Mastering Multiple Linear Regression In R

Linear Regression in R — Part 2: Multiple Regression and Forward Selection

In the previous article I talked about linear regression in R: how to perform linear regression, how to plot the results and how to asses the quality of the fit. I will leave the link here if you are interested.

Mastering Linear Regression in R

In this article I would like to expand the model and introduce some new concepts, which will allow us to make sharper predictions and inferences about the data.

Multiple Linear Regression

Quick theoretical recap

Simple linear regression is a useful approach for predicting a response on the basis of a single predictor variable. However, in practice we often have more than one predictor, this is why we will use extend the simple linear regression model so that it can directly accommodate multiple predictors. We can do this by giving each predictor a separate slope coefficient in a single model. If we have p distinct predictors. Then the multiple inear regression model takes the form

            Y = β0 + β1X1 + β2X2 + ·· · + βpXp + ϵ

where Xj represents the jth predictor and βj quantifies the association between that variable and Y. We interpret βj as the average effect on Y of a one unit increase in Xj, holding all other predictors fixed.

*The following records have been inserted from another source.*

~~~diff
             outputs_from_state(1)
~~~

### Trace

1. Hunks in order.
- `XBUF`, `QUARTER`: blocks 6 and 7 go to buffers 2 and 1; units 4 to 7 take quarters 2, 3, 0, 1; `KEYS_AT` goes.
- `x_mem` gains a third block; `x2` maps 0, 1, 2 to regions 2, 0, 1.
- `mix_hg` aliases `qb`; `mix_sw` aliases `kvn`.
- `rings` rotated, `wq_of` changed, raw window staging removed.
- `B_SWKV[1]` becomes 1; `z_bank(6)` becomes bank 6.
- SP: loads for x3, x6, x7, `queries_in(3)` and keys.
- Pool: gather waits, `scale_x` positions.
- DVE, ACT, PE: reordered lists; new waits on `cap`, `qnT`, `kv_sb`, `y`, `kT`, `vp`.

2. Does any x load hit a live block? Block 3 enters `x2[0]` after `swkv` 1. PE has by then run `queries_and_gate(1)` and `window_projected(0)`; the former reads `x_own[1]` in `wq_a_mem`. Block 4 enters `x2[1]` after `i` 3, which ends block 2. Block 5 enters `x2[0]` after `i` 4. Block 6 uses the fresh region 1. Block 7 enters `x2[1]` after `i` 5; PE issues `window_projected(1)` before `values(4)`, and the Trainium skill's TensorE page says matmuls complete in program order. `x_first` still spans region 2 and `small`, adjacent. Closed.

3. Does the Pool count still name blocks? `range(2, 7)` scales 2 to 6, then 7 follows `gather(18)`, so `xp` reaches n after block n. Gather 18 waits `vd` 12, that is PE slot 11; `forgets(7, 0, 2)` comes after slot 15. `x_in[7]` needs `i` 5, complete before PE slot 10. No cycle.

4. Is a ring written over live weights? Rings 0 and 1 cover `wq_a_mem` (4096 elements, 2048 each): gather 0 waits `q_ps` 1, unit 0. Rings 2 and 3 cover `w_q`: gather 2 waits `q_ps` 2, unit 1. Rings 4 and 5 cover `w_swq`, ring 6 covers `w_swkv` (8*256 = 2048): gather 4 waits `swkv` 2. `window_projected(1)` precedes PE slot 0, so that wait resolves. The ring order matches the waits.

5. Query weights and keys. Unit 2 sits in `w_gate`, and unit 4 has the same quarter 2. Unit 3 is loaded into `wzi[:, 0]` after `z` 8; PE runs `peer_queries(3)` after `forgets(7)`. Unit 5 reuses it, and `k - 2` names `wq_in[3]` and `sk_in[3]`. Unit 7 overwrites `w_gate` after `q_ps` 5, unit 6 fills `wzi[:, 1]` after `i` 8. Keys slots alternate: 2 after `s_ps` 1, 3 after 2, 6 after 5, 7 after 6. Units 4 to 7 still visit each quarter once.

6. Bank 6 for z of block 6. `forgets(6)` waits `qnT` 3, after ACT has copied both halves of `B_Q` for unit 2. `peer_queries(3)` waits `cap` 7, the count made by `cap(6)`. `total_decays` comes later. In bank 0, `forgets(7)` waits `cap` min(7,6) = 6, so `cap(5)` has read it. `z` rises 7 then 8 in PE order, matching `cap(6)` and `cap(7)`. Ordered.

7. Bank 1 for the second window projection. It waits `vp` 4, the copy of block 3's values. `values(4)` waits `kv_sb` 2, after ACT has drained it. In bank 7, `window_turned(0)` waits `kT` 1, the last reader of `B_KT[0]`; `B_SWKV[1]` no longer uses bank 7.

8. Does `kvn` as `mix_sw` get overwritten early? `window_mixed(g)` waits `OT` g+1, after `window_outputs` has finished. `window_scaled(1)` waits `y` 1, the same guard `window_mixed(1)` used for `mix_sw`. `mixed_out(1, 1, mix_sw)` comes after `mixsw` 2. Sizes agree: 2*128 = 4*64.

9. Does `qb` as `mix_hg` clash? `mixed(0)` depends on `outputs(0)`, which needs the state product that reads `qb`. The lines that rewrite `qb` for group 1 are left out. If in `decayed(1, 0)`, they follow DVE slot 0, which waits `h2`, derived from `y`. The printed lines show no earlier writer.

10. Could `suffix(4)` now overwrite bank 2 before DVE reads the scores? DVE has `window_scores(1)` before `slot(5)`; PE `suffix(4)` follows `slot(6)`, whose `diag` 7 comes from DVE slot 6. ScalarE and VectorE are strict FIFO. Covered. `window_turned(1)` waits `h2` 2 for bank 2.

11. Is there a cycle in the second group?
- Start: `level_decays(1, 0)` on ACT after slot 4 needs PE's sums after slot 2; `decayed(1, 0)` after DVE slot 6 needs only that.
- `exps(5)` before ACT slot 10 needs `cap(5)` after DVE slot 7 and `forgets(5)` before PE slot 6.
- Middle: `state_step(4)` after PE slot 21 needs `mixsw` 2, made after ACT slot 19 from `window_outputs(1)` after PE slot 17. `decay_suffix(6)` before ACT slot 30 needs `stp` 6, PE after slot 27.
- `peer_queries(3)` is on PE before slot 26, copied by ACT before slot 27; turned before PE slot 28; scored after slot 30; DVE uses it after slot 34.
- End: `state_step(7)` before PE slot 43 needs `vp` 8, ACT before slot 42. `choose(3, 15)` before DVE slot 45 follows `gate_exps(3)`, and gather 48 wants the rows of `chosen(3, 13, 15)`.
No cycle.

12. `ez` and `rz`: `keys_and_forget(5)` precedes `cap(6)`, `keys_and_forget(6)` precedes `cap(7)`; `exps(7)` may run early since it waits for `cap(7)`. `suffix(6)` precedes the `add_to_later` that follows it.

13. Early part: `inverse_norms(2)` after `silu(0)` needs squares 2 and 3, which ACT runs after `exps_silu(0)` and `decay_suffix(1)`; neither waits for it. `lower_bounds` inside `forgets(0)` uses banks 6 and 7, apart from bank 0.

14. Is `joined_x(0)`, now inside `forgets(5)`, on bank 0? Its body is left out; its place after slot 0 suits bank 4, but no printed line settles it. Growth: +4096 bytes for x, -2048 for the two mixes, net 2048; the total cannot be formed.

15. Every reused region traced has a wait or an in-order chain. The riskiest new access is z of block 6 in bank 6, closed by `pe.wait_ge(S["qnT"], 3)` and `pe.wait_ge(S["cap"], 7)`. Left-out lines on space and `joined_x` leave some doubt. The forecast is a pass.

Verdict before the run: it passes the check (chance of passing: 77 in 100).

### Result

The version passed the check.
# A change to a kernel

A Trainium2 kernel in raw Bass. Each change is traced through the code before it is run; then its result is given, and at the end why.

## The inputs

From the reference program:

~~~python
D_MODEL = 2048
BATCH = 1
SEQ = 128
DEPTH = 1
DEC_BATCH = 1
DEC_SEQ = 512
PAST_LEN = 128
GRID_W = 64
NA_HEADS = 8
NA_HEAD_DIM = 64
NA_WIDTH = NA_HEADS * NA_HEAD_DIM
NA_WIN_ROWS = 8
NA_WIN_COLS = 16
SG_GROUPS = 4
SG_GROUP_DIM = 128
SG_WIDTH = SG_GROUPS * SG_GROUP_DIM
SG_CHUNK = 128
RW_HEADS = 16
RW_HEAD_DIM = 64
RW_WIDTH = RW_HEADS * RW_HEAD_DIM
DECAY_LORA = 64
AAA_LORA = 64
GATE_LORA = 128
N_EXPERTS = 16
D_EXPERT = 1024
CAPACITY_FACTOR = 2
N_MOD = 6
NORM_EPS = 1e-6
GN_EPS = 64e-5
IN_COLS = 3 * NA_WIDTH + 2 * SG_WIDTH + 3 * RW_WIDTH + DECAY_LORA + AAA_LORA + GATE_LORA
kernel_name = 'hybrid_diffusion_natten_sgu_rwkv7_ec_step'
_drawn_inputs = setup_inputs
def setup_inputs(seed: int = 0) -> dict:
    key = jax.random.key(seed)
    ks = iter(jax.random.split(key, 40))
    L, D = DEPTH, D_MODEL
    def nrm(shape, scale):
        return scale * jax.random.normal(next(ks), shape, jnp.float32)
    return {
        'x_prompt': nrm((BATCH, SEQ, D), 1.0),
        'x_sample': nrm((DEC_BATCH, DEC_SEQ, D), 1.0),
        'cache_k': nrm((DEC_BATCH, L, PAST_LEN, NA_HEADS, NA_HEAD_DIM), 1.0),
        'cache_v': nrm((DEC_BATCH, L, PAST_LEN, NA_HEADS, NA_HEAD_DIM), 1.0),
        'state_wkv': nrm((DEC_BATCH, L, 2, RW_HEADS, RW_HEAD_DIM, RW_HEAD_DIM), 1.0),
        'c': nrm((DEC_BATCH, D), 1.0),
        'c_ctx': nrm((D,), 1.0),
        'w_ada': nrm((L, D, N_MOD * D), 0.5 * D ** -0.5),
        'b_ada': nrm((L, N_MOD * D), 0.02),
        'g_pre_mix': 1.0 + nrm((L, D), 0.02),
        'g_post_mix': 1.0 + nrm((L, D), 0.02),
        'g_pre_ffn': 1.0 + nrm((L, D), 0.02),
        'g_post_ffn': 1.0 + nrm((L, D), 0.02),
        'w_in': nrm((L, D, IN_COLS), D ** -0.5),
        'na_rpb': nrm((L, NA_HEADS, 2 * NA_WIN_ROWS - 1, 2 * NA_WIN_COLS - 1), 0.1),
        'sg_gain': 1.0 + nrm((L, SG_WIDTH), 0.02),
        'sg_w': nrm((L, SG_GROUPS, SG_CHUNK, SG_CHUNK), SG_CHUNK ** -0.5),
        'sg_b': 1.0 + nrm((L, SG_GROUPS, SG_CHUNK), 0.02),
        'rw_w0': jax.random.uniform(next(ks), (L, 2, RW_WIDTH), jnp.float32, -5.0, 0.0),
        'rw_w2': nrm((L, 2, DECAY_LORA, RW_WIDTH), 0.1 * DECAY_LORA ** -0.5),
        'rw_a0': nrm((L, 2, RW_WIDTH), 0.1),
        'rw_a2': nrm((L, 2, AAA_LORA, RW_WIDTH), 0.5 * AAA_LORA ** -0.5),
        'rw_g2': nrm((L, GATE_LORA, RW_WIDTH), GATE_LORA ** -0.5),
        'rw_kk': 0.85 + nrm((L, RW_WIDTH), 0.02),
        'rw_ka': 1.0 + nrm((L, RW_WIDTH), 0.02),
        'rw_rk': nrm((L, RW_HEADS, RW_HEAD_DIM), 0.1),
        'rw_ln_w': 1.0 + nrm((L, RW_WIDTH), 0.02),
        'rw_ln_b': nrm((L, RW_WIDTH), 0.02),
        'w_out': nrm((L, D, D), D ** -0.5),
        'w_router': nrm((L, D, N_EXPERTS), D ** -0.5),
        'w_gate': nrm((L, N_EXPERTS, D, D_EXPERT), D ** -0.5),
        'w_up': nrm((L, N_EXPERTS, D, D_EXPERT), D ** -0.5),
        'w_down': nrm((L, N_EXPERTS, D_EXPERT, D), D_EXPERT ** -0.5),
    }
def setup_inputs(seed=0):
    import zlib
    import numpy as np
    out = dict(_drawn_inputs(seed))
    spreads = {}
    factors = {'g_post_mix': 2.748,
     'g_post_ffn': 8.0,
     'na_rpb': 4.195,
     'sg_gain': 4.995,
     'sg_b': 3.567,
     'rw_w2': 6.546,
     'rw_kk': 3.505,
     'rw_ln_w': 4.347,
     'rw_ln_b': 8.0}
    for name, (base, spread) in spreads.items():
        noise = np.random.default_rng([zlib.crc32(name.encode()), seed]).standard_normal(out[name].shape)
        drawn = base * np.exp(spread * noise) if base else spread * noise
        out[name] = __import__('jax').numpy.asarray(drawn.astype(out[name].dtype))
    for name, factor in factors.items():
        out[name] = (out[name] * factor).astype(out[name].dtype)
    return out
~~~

Viewing and understanding the data frame

We will need again the ISLR2 library, but this time we are going to use the Carseats dataset, which is a simulated data set containing sales of child car seats at 400 different stores.

install.packages("ISLR2")
library(ISLR2)

#Display Carseats dataframe
Carseats
head(Carseats)
dim(Carseats)

#Get the description and relevant information
?Carseats

Using the lm() function to perform multiple linear regression

First of all we try to perform linear regression using only one variable. We are interested in predicting Sales using Price, the price that the company charges for car seats at each site, as the predictor variable.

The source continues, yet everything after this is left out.